Analyze the time complexity of this clustering example using scipy.
from scipy.cluster.vq import kmeans, vq
import numpy as np
# Create random data points
data = np.random.rand(100, 2)
# Find 3 cluster centers
centroids, _ = kmeans(data, 3)
# Assign each point to a cluster
cluster_labels, _ = vq(data, centroids)
This code finds 3 groups in 100 points and assigns each point to the closest group.
Look at what repeats as data grows:
- Primary operation: Calculating distance from each point to each cluster center.
- How many times: For each of the n points, distances to k centers are computed.
As we add more points, the number of distance checks grows.
| Input Size (n) | Approx. Operations (distance checks) |
|---|---|
| 10 | 10 x 3 = 30 |
| 100 | 100 x 3 = 300 |
| 1000 | 1000 x 3 = 3000 |
Pattern observation: Operations grow directly with the number of points.
Time Complexity: O(n)
This means the time to assign points to clusters grows in a straight line as we add more points.

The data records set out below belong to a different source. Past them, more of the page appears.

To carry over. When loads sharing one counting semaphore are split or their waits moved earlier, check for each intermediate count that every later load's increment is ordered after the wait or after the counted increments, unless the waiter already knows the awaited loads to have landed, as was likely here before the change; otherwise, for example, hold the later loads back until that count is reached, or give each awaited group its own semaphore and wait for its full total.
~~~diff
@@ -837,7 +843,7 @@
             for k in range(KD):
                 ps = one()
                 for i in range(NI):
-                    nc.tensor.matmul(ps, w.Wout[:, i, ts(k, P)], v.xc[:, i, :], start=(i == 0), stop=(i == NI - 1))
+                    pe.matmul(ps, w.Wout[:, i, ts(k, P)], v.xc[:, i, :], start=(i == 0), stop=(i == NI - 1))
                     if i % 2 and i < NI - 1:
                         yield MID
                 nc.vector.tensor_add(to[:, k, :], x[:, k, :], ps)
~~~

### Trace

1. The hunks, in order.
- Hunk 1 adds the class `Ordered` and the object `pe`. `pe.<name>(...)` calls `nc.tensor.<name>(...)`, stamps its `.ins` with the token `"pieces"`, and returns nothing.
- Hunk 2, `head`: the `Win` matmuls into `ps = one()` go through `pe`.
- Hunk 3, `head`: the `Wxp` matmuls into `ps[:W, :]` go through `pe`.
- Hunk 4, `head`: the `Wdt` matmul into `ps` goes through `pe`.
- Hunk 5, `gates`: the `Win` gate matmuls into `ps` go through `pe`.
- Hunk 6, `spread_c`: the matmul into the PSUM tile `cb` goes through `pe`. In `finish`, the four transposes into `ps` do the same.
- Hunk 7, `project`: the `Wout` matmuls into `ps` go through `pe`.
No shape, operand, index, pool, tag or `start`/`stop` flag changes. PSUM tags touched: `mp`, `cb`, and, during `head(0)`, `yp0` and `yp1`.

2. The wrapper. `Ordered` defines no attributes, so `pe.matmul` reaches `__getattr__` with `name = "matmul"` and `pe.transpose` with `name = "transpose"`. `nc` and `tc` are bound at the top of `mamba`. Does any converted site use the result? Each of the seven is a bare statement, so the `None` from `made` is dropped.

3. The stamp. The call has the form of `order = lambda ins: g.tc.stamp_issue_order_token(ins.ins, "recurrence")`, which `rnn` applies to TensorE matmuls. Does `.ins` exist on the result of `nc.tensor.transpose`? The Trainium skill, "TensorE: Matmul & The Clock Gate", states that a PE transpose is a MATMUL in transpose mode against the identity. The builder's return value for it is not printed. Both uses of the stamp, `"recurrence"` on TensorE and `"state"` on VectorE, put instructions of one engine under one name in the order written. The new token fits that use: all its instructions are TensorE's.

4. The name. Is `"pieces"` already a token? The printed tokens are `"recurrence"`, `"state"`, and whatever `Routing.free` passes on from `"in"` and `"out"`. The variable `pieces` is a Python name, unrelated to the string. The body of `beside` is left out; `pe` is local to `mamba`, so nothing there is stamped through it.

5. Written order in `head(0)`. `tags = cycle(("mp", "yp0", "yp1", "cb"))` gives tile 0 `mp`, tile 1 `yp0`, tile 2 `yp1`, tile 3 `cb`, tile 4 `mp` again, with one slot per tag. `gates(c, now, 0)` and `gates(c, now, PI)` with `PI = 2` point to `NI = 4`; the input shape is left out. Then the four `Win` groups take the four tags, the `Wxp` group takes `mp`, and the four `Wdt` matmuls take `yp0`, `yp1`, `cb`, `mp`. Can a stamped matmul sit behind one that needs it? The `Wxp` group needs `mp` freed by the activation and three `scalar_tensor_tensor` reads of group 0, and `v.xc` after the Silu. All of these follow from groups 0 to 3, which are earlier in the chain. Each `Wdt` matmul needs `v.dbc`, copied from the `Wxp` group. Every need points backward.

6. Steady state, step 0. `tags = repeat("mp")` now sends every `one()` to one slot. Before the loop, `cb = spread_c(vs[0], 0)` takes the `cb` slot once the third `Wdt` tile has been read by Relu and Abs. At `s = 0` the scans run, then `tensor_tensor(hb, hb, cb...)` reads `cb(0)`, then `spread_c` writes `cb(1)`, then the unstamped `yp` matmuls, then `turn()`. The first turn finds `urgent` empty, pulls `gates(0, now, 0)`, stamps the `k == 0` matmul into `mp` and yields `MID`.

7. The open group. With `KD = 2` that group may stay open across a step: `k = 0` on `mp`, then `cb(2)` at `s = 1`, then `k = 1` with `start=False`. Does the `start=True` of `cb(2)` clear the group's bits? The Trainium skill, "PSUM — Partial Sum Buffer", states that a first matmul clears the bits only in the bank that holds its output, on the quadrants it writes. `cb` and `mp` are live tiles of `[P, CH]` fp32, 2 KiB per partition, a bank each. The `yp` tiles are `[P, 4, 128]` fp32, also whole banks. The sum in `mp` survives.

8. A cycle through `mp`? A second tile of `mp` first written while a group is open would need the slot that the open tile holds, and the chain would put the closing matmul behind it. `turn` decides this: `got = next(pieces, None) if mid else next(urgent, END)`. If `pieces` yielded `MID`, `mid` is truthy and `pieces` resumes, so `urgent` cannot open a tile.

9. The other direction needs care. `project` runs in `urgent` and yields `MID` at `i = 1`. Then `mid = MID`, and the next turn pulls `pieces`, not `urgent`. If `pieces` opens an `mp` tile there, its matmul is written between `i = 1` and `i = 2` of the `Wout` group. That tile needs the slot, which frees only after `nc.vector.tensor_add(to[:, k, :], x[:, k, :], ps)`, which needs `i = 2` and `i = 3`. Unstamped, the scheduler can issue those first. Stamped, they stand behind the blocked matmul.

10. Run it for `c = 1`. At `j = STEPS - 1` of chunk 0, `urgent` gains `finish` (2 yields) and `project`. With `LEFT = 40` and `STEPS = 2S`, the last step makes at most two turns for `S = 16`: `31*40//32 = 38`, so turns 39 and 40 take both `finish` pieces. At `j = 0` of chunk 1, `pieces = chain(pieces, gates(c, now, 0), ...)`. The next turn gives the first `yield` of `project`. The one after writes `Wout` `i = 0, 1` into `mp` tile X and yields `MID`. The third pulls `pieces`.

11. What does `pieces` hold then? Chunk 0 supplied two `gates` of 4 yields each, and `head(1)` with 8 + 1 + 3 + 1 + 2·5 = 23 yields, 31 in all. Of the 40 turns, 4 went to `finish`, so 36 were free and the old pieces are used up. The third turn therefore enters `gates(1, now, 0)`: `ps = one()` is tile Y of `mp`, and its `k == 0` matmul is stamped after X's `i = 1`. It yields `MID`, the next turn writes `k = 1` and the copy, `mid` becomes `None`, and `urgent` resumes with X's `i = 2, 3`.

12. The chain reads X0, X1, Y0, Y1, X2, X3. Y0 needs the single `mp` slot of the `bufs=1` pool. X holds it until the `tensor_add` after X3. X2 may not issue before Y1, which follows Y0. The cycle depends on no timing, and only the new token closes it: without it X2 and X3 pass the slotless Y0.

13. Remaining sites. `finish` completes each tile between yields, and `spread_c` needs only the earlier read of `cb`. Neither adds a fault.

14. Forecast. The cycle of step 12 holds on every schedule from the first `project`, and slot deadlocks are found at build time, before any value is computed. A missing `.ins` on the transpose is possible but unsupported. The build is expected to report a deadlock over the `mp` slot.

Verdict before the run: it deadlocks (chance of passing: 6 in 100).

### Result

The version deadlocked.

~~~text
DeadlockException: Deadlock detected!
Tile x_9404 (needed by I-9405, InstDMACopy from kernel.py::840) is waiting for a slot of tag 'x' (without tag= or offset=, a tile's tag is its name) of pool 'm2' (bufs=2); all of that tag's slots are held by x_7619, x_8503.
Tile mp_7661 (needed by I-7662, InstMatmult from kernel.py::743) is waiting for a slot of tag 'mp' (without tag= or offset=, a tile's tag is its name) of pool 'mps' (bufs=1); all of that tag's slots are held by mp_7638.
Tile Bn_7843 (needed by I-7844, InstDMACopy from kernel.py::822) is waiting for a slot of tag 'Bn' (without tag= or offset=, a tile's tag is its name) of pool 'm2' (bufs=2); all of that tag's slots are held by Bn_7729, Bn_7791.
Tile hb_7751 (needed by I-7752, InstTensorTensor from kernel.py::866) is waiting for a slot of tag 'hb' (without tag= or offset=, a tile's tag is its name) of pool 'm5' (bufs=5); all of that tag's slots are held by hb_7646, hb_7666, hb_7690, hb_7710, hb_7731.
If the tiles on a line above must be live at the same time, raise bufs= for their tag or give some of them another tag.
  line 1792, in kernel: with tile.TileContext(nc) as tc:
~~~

[X] Wrong: "Clustering time grows with the square of the number of points because all points compare to each other."
[OK] Correct: Here, each point only compares to a fixed number of cluster centers, not all other points.
Understanding how clustering scales helps you explain your approach clearly and shows you know what affects performance in real tasks.
"What if the number of clusters k also grows with the number of points n? How would the time complexity change?"